O que é brasilidade?

Uma pergunta bem ampla: podemos viajar para o país inteiro e teremos milhares de respostas diferentes. Pão de queijo, cuscuz, broa de milho, tapioca, a lista começa por esses clássicos que as pessoas gostam de acompanhar com café, mas podemos considerar também as frutas regionais e as distintas maneiras de como fazer café, entre outros aspectos. O que une tudo isso em uma mesa é o nosso onipresente cafezinho.

Há cafeterias que exploram bem as possibilidades do tema e se utilizam dele no marketing e como filosofia em seu cardápio e serviço. São estabelecimentos que deixam a região em que estão permear seus conceitos, muitas vezes de forma natural.
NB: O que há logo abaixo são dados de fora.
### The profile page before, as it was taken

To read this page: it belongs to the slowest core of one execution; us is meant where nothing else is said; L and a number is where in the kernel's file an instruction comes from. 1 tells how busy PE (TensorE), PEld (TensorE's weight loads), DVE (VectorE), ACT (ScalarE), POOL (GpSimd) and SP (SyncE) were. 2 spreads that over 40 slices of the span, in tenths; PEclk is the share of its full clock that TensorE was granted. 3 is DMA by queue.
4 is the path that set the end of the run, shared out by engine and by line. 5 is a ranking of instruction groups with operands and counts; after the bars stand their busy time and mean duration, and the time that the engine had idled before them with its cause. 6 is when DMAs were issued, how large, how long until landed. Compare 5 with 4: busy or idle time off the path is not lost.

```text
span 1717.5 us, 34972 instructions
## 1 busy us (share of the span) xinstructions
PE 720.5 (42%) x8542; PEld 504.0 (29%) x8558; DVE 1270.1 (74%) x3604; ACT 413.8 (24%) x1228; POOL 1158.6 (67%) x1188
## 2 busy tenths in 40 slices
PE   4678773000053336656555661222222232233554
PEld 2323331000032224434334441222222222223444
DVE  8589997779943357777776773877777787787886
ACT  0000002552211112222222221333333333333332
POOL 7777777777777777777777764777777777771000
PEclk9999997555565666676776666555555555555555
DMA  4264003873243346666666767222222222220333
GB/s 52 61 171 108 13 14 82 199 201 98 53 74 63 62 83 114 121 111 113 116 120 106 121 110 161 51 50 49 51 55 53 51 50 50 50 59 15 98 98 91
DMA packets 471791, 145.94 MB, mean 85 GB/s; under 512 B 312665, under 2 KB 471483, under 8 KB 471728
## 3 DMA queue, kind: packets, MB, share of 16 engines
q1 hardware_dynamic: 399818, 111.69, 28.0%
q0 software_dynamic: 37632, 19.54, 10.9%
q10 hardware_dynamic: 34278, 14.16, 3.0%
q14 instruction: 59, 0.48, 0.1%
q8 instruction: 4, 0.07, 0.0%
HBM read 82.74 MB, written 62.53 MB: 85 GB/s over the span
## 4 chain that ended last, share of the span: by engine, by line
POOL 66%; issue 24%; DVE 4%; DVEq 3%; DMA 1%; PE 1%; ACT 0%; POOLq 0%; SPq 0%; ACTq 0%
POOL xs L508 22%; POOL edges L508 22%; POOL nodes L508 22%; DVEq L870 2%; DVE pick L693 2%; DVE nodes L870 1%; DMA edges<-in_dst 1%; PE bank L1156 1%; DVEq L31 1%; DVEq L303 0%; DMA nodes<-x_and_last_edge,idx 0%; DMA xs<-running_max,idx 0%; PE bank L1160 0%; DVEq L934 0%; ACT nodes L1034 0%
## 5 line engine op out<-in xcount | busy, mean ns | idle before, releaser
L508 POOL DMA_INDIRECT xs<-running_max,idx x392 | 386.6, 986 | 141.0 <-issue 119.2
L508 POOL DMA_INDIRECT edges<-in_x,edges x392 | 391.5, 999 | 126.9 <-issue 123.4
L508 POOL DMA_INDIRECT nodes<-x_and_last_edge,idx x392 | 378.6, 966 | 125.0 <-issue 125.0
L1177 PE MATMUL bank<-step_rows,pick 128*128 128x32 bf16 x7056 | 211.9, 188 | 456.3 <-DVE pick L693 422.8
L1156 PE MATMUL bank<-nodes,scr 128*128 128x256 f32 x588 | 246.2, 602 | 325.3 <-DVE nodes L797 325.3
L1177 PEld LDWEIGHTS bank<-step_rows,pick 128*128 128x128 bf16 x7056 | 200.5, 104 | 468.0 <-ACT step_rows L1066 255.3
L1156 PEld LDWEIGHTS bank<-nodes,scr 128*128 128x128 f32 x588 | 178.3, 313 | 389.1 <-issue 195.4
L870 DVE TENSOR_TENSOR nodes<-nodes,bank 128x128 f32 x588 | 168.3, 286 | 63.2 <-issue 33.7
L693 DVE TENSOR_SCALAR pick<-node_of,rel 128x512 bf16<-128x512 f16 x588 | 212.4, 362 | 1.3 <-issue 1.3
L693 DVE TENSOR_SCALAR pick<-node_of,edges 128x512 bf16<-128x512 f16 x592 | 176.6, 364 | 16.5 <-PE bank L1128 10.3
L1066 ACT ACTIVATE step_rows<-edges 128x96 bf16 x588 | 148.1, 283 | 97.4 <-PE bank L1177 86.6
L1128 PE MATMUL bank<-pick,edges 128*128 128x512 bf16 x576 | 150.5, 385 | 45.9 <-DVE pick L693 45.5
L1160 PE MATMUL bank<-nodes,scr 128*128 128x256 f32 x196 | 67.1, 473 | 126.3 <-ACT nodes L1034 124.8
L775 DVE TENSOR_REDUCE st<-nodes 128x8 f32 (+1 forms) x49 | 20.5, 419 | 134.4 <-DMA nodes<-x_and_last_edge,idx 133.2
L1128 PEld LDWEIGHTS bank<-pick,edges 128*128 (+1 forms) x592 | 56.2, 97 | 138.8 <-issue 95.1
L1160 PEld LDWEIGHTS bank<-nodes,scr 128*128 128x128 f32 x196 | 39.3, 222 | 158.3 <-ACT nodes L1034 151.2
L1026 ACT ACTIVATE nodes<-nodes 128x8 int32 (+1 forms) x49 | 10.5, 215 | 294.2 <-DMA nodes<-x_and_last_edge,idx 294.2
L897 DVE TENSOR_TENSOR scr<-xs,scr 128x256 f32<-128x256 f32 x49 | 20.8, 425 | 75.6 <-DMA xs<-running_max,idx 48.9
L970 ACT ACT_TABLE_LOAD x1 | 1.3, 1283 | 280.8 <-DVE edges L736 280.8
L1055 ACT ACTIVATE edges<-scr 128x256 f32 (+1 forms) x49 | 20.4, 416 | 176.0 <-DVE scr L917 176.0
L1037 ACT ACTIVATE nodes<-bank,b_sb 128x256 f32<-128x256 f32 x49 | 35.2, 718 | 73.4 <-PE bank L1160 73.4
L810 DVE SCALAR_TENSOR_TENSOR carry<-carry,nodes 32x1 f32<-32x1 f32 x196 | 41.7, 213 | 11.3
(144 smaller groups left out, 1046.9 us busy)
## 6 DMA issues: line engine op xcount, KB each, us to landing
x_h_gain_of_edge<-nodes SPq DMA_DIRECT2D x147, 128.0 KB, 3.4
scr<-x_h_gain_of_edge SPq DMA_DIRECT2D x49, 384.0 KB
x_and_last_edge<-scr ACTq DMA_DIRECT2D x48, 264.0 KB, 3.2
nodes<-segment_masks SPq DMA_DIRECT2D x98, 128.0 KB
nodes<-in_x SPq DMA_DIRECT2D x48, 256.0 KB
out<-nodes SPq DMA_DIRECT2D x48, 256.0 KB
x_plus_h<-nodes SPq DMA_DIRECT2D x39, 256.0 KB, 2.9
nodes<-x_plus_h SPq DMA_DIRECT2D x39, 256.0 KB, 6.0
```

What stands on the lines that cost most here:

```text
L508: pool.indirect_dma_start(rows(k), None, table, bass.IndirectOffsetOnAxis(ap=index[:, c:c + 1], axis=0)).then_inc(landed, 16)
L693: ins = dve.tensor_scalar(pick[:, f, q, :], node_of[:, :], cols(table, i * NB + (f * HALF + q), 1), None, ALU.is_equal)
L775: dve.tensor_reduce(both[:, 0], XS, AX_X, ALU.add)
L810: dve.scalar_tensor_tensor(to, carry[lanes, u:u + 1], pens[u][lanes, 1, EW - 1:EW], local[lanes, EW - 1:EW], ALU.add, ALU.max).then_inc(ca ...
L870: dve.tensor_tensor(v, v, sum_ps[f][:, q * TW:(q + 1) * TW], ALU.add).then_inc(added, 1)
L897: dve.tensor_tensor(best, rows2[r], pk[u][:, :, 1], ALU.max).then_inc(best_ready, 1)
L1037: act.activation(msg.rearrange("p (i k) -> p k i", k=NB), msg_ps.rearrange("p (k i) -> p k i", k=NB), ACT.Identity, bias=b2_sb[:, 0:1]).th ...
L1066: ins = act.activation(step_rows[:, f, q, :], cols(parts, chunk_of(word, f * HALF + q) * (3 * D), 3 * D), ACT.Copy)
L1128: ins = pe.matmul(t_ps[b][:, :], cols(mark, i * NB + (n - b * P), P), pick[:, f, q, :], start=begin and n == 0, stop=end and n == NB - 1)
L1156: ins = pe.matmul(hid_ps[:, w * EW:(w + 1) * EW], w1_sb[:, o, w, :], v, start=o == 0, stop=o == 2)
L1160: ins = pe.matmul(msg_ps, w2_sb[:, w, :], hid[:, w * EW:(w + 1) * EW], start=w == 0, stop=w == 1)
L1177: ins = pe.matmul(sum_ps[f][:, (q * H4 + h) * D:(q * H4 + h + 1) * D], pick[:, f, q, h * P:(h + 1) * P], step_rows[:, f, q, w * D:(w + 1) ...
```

Entrevistamos Caroline Alves, proprietária do Torradela Café, localizado em Belém do Pará, uma das cafeterias mais especializadas na sua região. Caroline conta que se apoia no tema de brasilidade, além de trabalhar a força da mulher dentro do mercado de cafés.

Para ela, para apresentar a brasilidade na cafeteria devemos procurar trabalhar o “Ser Brasileiro” dentro do nosso serviço, representar a cultura, tradições e valores brasileiros no negócio para conseguir passar a mensagem correta. Pois não é apenas o café ou apenas um aspecto específico que irão conseguir passar adiante esses valores.

Em Manaus, no estado do Amazonas, um exemplo é a cafeteria de cafés especiais Aquele Café. O barista e porta-voz da casa, Bruno Dantas, nos deixa uma frase chave para o tema: “Acredito que a brasilidade existe dentro de um contexto regional em um país gigante como o Brasil. O que é brasilidade aqui no Amazonas talvez não seja em São Paulo”.

Como abordar a brasilidade na cafeteria?

Caroline nos fala que trabalhar com utensílios para preparo de café desenvolvidos no Brasil, como o método Koar, filtros de papel ou pano com elementos que traduzem a cultura local já são um ótimo começo. 

Outro ponto muito importante é a linguagem falada com o público: nomes de estabelecimentos fáceis de pronunciar e dentro do nosso idioma também são uma forma de valorização. 

Bruno que é formado em publicidade, com experiência na área, acredita que precisamos de mais comunicação. “Nosso país é continental, e há coisas que ainda não estão na visão do público, tais como os cafés sendo cultivados na Amazônia e em montanhas do Nordeste.”

pao de queijo brasilidade

Além do café

O Brasil não se resume a comidas e bebidas. Temos arte, música, costumes, vocabulários que vão refletir nesse tema e que se traduzem em representações culturais. A inspiração para mostrar a brasilidade na cafeteria pode ser encontrada em todos os cantos. 

Para Gabriel Diniz Althoff, proprietário do Café do Brejo em Recife, não podemos nos restringir aos cafés e comidas. “Temos que ser amplos, pois a cultura brasileira se define além da gastronomia e abraça a arte e a música. Isso se reflete na decoração do estabelecimento e no som ambiente.”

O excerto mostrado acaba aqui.